AIM OF THE EXERCISE:
An exact reproduction of all the entries is what the answer must contain.

** Opening THE RECORDS block **

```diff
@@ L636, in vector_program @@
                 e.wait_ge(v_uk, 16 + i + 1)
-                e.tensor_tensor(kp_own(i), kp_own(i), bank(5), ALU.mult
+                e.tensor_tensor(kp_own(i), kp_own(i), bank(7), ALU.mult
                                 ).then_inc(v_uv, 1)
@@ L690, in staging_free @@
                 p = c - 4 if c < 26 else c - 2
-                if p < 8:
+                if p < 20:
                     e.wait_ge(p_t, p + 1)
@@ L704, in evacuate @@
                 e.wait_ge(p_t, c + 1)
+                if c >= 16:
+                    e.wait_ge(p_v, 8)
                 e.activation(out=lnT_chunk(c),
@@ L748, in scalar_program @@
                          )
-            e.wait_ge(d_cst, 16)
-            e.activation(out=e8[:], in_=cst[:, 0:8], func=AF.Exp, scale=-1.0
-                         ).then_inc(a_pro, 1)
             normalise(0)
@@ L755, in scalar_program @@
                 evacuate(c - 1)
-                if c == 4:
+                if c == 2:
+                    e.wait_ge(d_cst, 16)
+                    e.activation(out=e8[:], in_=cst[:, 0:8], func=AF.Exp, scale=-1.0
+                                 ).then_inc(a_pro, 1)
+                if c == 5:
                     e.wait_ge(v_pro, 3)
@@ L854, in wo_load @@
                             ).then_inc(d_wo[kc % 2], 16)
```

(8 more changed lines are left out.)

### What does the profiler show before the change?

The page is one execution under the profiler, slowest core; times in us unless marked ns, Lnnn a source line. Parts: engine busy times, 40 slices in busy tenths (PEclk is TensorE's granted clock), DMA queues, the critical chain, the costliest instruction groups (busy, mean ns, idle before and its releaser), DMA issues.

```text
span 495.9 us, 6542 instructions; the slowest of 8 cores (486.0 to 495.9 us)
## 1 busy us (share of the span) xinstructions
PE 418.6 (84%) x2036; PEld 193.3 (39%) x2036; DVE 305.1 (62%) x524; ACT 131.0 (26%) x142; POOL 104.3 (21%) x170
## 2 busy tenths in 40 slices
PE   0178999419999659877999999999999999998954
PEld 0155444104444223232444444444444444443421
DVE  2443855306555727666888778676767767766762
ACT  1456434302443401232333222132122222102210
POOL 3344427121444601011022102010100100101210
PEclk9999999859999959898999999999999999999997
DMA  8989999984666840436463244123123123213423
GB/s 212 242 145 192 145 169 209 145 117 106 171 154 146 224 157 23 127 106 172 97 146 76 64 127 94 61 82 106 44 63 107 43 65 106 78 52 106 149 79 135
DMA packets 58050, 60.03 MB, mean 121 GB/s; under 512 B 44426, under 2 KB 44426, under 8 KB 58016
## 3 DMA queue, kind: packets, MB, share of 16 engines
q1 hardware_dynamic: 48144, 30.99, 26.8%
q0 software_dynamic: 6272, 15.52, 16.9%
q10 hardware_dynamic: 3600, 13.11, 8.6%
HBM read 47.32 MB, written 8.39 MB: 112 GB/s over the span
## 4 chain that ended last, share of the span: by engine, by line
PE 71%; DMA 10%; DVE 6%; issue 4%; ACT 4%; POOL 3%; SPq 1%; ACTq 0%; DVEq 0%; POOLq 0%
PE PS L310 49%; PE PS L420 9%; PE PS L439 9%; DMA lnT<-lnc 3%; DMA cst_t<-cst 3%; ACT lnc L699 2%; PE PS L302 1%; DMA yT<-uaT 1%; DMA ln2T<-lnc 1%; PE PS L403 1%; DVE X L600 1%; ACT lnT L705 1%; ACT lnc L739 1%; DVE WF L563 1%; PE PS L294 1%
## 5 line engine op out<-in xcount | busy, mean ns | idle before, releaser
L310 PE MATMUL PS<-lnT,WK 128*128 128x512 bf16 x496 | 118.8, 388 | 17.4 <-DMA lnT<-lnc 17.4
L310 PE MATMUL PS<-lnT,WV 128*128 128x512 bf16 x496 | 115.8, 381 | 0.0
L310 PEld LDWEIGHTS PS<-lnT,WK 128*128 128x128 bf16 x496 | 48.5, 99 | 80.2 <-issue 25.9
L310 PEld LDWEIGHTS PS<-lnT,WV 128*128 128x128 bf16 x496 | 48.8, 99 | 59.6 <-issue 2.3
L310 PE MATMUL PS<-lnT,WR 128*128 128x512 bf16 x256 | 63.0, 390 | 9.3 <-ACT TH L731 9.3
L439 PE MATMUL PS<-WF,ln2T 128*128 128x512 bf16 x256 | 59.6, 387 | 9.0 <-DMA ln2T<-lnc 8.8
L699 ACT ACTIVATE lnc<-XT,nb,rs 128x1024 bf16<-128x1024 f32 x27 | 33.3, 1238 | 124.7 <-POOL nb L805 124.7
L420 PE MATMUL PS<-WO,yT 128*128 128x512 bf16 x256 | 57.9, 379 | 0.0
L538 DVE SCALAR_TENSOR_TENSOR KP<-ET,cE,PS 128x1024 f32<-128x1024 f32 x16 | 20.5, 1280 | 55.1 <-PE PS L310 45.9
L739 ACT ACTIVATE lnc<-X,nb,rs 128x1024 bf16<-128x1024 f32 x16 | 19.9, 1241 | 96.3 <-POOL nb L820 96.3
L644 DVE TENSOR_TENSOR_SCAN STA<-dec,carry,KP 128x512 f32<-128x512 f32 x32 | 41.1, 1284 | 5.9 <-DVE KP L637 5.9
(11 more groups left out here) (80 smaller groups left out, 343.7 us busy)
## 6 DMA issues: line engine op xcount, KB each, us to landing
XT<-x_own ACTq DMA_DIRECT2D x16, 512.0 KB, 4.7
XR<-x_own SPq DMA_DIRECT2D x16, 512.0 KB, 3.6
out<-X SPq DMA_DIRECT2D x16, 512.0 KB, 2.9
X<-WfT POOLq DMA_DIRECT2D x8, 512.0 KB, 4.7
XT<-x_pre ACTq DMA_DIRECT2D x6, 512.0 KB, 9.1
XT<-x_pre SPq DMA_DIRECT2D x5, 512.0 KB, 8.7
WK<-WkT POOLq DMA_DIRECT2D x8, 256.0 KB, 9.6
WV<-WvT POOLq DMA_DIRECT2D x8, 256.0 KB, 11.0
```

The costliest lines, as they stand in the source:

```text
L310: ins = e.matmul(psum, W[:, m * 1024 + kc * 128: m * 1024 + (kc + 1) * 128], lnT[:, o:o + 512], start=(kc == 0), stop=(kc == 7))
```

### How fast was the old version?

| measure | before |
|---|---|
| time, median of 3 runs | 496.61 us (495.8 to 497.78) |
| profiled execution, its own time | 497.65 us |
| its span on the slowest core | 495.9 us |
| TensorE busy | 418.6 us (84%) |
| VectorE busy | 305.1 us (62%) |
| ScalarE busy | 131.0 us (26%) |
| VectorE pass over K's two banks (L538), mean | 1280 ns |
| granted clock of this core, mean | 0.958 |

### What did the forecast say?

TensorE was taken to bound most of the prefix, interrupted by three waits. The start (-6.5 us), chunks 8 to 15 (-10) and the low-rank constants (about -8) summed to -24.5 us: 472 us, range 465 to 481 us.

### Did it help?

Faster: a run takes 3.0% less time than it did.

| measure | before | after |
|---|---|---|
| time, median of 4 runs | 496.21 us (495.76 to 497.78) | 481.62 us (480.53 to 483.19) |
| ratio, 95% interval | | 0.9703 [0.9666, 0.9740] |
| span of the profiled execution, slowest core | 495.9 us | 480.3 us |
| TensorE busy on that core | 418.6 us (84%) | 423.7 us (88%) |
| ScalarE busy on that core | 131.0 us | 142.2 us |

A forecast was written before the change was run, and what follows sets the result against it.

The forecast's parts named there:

** Closing THE RECORDS block **

SOLUTION TO THIS EXERCISE:
```diff
@@ L636, in vector_program @@
                 e.wait_ge(v_uk, 16 + i + 1)
-                e.tensor_tensor(kp_own(i), kp_own(i), bank(5), ALU.mult
+                e.tensor_tensor(kp_own(i), kp_own(i), bank(7), ALU.mult
                                 ).then_inc(v_uv, 1)
@@ L690, in staging_free @@
                 p = c - 4 if c < 26 else c - 2
-                if p < 8:
+                if p < 20:
                     e.wait_ge(p_t, p + 1)
@@ L704, in evacuate @@
                 e.wait_ge(p_t, c + 1)
+                if c >= 16:
+                    e.wait_ge(p_v, 8)
                 e.activation(out=lnT_chunk(c),
@@ L748, in scalar_program @@
                          )
-            e.wait_ge(d_cst, 16)
-            e.activation(out=e8[:], in_=cst[:, 0:8], func=AF.Exp, scale=-1.0
-                         ).then_inc(a_pro, 1)
             normalise(0)
@@ L755, in scalar_program @@
                 evacuate(c - 1)
-                if c == 4:
+                if c == 2:
+                    e.wait_ge(d_cst, 16)
+                    e.activation(out=e8[:], in_=cst[:, 0:8], func=AF.Exp, scale=-1.0
+                                 ).then_inc(a_pro, 1)
+                if c == 5:
                     e.wait_ge(v_pro, 3)
@@ L854, in wo_load @@
                             ).then_inc(d_wo[kc % 2], 16)
```

(8 more changed lines are left out.)

### What does the profiler show before the change?

The page is one execution under the profiler, slowest core; times in us unless marked ns, Lnnn a source line. Parts: engine busy times, 40 slices in busy tenths (PEclk is TensorE's granted clock), DMA queues, the critical chain, the costliest instruction groups (busy, mean ns, idle before and its releaser), DMA issues.

```text
span 495.9 us, 6542 instructions; the slowest of 8 cores (486.0 to 495.9 us)
## 1 busy us (share of the span) xinstructions
PE 418.6 (84%) x2036; PEld 193.3 (39%) x2036; DVE 305.1 (62%) x524; ACT 131.0 (26%) x142; POOL 104.3 (21%) x170
## 2 busy tenths in 40 slices
PE   0178999419999659877999999999999999998954
PEld 0155444104444223232444444444444444443421
DVE  2443855306555727666888778676767767766762
ACT  1456434302443401232333222132122222102210
POOL 3344427121444601011022102010100100101210
PEclk9999999859999959898999999999999999999997
DMA  8989999984666840436463244123123123213423
GB/s 212 242 145 192 145 169 209 145 117 106 171 154 146 224 157 23 127 106 172 97 146 76 64 127 94 61 82 106 44 63 107 43 65 106 78 52 106 149 79 135
DMA packets 58050, 60.03 MB, mean 121 GB/s; under 512 B 44426, under 2 KB 44426, under 8 KB 58016
## 3 DMA queue, kind: packets, MB, share of 16 engines
q1 hardware_dynamic: 48144, 30.99, 26.8%
q0 software_dynamic: 6272, 15.52, 16.9%
q10 hardware_dynamic: 3600, 13.11, 8.6%
HBM read 47.32 MB, written 8.39 MB: 112 GB/s over the span
## 4 chain that ended last, share of the span: by engine, by line
PE 71%; DMA 10%; DVE 6%; issue 4%; ACT 4%; POOL 3%; SPq 1%; ACTq 0%; DVEq 0%; POOLq 0%
PE PS L310 49%; PE PS L420 9%; PE PS L439 9%; DMA lnT<-lnc 3%; DMA cst_t<-cst 3%; ACT lnc L699 2%; PE PS L302 1%; DMA yT<-uaT 1%; DMA ln2T<-lnc 1%; PE PS L403 1%; DVE X L600 1%; ACT lnT L705 1%; ACT lnc L739 1%; DVE WF L563 1%; PE PS L294 1%
## 5 line engine op out<-in xcount | busy, mean ns | idle before, releaser
L310 PE MATMUL PS<-lnT,WK 128*128 128x512 bf16 x496 | 118.8, 388 | 17.4 <-DMA lnT<-lnc 17.4
L310 PE MATMUL PS<-lnT,WV 128*128 128x512 bf16 x496 | 115.8, 381 | 0.0
L310 PEld LDWEIGHTS PS<-lnT,WK 128*128 128x128 bf16 x496 | 48.5, 99 | 80.2 <-issue 25.9
L310 PEld LDWEIGHTS PS<-lnT,WV 128*128 128x128 bf16 x496 | 48.8, 99 | 59.6 <-issue 2.3
L310 PE MATMUL PS<-lnT,WR 128*128 128x512 bf16 x256 | 63.0, 390 | 9.3 <-ACT TH L731 9.3
L439 PE MATMUL PS<-WF,ln2T 128*128 128x512 bf16 x256 | 59.6, 387 | 9.0 <-DMA ln2T<-lnc 8.8
L699 ACT ACTIVATE lnc<-XT,nb,rs 128x1024 bf16<-128x1024 f32 x27 | 33.3, 1238 | 124.7 <-POOL nb L805 124.7
L420 PE MATMUL PS<-WO,yT 128*128 128x512 bf16 x256 | 57.9, 379 | 0.0
L538 DVE SCALAR_TENSOR_TENSOR KP<-ET,cE,PS 128x1024 f32<-128x1024 f32 x16 | 20.5, 1280 | 55.1 <-PE PS L310 45.9
L739 ACT ACTIVATE lnc<-X,nb,rs 128x1024 bf16<-128x1024 f32 x16 | 19.9, 1241 | 96.3 <-POOL nb L820 96.3
L644 DVE TENSOR_TENSOR_SCAN STA<-dec,carry,KP 128x512 f32<-128x512 f32 x32 | 41.1, 1284 | 5.9 <-DVE KP L637 5.9
(11 more groups left out here) (80 smaller groups left out, 343.7 us busy)
## 6 DMA issues: line engine op xcount, KB each, us to landing
XT<-x_own ACTq DMA_DIRECT2D x16, 512.0 KB, 4.7
XR<-x_own SPq DMA_DIRECT2D x16, 512.0 KB, 3.6
out<-X SPq DMA_DIRECT2D x16, 512.0 KB, 2.9
X<-WfT POOLq DMA_DIRECT2D x8, 512.0 KB, 4.7
XT<-x_pre ACTq DMA_DIRECT2D x6, 512.0 KB, 9.1
XT<-x_pre SPq DMA_DIRECT2D x5, 512.0 KB, 8.7
WK<-WkT POOLq DMA_DIRECT2D x8, 256.0 KB, 9.6
WV<-WvT POOLq DMA_DIRECT2D x8, 256.0 KB, 11.0
```

The costliest lines, as they stand in the source:

```text
L310: ins = e.matmul(psum, W[:, m * 1024 + kc * 128: m * 1024 + (kc + 1) * 128], lnT[:, o:o + 512], start=(kc == 0), stop=(kc == 7))
```

### How fast was the old version?

| measure | before |
|---|---|
| time, median of 3 runs | 496.61 us (495.8 to 497.78) |
| profiled execution, its own time | 497.65 us |
| its span on the slowest core | 495.9 us |
| TensorE busy | 418.6 us (84%) |
| VectorE busy | 305.1 us (62%) |
| ScalarE busy | 131.0 us (26%) |
| VectorE pass over K's two banks (L538), mean | 1280 ns |
| granted clock of this core, mean | 0.958 |

### What did the forecast say?

TensorE was taken to bound most of the prefix, interrupted by three waits. The start (-6.5 us), chunks 8 to 15 (-10) and the low-rank constants (about -8) summed to -24.5 us: 472 us, range 465 to 481 us.

### Did it help?

Faster: a run takes 3.0% less time than it did.

| measure | before | after |
|---|---|---|
| time, median of 4 runs | 496.21 us (495.76 to 497.78) | 481.62 us (480.53 to 483.19) |
| ratio, 95% interval | | 0.9703 [0.9666, 0.9740] |
| span of the profiled execution, slowest core | 495.9 us | 480.3 us |
| TensorE busy on that core | 418.6 us (84%) | 423.7 us (88%) |
| ScalarE busy on that core | 131.0 us | 142.2 us |

A forecast was written before the change was run, and what follows sets the result against it.

The forecast's parts named there:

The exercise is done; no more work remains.